UIRR Members – among them Ambrogio Transporti, Combiberia, LINEAS, Naviland Cargo, Novatrans, T3M and Delta 3 – fear that a prolonged series of extensive strikes at SNCF will result in long-term damage to Road-Rail Combined Transport along the North Sea- Mediterranean and the Atlantic rail freight corridors, and specifically to CT rail services to/from France, the United Kingdom and Spain.

Strikes are bad news for any user of railway transport, passenger or freight, nevertheless history has shown that while passenger services recover the pre-strike traffic levels relatively rapidly, the damage caused to rail freight-based transport-chains is more permanent.  The market share of rail freight in France is proof of this trend: in 2003 the market share of railways in total freight transport in France was still 18 percent, whereas by 2016 it dropped to below 10 percent.  The correlation between prolonged strikes and the contraction of rail freight’s market share is undesirably strong.

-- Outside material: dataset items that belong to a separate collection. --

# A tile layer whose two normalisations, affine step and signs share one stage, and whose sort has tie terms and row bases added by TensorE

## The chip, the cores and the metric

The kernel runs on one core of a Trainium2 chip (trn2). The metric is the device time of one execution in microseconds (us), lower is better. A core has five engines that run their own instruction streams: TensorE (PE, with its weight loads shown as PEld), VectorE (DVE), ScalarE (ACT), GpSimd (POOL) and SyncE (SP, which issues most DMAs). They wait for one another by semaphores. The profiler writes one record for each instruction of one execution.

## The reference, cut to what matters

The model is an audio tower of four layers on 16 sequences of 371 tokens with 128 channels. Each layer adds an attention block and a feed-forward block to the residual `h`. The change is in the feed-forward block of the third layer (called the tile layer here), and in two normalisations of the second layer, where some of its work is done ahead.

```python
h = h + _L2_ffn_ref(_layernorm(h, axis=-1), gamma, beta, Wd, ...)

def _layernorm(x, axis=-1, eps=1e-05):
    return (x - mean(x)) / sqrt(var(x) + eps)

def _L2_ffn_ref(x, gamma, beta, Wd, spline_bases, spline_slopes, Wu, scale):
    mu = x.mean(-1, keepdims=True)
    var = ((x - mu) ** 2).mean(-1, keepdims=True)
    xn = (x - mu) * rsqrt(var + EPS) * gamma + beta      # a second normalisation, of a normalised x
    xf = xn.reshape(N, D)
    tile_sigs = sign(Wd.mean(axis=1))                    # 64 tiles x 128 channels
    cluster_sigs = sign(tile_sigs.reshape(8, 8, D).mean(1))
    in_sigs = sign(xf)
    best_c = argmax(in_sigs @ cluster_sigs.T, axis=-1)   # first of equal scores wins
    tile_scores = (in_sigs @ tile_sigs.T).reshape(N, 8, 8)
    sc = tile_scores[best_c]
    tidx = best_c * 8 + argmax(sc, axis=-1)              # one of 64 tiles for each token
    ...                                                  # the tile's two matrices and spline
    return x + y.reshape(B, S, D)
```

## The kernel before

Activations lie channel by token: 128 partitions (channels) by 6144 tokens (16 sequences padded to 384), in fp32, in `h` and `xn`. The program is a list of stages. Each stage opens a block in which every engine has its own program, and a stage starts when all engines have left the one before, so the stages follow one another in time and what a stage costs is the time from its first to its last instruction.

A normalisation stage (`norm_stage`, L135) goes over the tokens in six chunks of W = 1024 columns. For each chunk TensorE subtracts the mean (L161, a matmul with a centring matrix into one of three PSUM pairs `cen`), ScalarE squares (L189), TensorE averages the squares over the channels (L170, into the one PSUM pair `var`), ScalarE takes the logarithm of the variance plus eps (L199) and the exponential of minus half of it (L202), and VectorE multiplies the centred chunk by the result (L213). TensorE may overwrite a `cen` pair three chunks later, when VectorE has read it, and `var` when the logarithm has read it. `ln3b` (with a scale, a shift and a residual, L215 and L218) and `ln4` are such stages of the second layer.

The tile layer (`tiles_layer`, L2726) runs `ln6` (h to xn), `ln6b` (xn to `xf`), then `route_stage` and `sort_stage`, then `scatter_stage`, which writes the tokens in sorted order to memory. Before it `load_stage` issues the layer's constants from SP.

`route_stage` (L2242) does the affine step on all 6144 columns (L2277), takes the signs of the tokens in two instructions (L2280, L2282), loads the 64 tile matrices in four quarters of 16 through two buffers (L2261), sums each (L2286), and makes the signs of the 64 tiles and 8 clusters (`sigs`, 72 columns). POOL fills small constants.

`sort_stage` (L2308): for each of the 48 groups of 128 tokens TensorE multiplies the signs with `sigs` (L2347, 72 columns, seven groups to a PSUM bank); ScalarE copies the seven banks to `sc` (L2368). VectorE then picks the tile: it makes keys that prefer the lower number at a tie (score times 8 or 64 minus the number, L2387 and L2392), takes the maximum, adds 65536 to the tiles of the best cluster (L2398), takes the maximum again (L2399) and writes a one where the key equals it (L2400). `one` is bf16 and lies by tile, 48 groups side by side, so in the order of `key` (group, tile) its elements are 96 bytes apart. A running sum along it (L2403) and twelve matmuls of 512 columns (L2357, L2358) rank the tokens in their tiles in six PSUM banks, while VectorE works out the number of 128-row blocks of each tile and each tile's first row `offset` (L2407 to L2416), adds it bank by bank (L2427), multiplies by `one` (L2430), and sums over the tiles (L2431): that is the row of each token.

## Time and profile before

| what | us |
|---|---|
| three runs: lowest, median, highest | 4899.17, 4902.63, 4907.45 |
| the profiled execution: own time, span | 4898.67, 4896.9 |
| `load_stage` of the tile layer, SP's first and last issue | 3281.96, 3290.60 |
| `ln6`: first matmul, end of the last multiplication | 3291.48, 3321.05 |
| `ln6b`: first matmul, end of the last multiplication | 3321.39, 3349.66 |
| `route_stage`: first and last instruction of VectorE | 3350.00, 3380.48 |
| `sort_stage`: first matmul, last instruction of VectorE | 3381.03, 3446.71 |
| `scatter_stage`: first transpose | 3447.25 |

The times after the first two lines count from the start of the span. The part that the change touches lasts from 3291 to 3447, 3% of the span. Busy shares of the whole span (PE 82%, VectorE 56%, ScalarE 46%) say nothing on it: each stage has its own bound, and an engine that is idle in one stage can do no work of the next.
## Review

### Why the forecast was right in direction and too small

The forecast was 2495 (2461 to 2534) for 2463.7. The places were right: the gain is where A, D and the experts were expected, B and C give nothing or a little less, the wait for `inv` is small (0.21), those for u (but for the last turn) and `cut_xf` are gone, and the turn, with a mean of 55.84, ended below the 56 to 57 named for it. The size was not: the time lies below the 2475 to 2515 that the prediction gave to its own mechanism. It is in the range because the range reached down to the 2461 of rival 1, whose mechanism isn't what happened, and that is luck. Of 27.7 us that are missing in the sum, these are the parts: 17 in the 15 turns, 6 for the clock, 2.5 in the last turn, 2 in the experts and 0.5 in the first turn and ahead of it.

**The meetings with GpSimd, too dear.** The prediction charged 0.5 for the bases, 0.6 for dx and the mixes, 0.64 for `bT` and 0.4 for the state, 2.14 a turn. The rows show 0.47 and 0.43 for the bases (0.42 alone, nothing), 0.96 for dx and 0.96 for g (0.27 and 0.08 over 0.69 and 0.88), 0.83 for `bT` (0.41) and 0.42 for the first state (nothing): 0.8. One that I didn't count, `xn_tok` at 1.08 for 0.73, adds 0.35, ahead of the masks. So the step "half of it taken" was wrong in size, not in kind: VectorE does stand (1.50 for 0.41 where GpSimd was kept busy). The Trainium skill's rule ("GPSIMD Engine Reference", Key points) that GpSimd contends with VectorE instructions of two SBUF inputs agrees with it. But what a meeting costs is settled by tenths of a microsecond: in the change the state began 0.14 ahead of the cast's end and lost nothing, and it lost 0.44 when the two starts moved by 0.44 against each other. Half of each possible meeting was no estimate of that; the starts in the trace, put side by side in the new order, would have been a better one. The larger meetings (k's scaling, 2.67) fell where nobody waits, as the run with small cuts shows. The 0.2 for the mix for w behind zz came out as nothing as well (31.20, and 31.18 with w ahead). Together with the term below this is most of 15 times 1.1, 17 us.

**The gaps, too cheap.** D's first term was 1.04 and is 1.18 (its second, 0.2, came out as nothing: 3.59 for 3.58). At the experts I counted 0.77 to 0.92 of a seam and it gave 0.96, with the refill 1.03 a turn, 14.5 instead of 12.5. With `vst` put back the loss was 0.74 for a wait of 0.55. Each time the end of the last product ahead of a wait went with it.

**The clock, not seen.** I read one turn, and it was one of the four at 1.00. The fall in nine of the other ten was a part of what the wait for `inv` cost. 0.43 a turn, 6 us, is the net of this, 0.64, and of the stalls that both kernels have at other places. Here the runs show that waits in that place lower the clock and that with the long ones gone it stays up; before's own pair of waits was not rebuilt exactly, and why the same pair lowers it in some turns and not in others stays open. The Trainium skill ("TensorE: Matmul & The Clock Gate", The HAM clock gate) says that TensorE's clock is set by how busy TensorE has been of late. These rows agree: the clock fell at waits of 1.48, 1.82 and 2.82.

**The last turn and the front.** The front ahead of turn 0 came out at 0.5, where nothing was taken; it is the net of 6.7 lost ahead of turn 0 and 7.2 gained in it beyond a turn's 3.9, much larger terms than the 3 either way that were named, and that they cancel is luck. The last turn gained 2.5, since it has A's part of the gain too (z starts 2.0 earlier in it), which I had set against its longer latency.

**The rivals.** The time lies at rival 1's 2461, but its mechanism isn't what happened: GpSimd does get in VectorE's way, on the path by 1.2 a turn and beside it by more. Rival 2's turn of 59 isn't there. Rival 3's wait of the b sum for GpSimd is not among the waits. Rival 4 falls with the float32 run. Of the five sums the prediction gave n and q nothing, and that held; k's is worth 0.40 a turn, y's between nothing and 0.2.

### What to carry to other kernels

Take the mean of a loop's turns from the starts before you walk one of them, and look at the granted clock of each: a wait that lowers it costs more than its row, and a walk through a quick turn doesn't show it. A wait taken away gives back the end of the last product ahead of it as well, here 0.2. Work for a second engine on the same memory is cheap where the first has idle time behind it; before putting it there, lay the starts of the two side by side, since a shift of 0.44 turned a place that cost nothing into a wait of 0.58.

The effect French railway strikes had over the years on rail freight services is dramatic.  International CT trains that transit France along the North-South axis – on the Western side of the river Rhine – may have bypass alternatives, however connections to the United Kingdom and to Spain do not.  Domestic CT trains and those international services that connect to points in France suffer the most significantly, also undermining traffic volumes at French transhipment terminals.  Prolonged railway strikes in France can easily have similar effects on the trust of market players as the Rastatt-disaster had in Germany last year, when train traffic along the Rhine Valley railway was halted for 7 weeks. But the economy cannot stop.  Shippers can and will find alternatives to keep the cargo moving, however these alternatives will often be less efficient and more polluting, while adding to the congestion on motorways.

The European Combined Transport sector strongly hopes that the French government, as the owner of SNCF and in charge of managing the public railway network, will manage to ensure continued unhindered access to the French network to all European rail freight users. It is not enough to offer minimum passenger services; the same for freight would also be needed --- where the trains allowed to run should take into account the relations which don't have alternatives outside the country (i.e. to/from the UK, Italy and Spain), as well as port hinterland trains.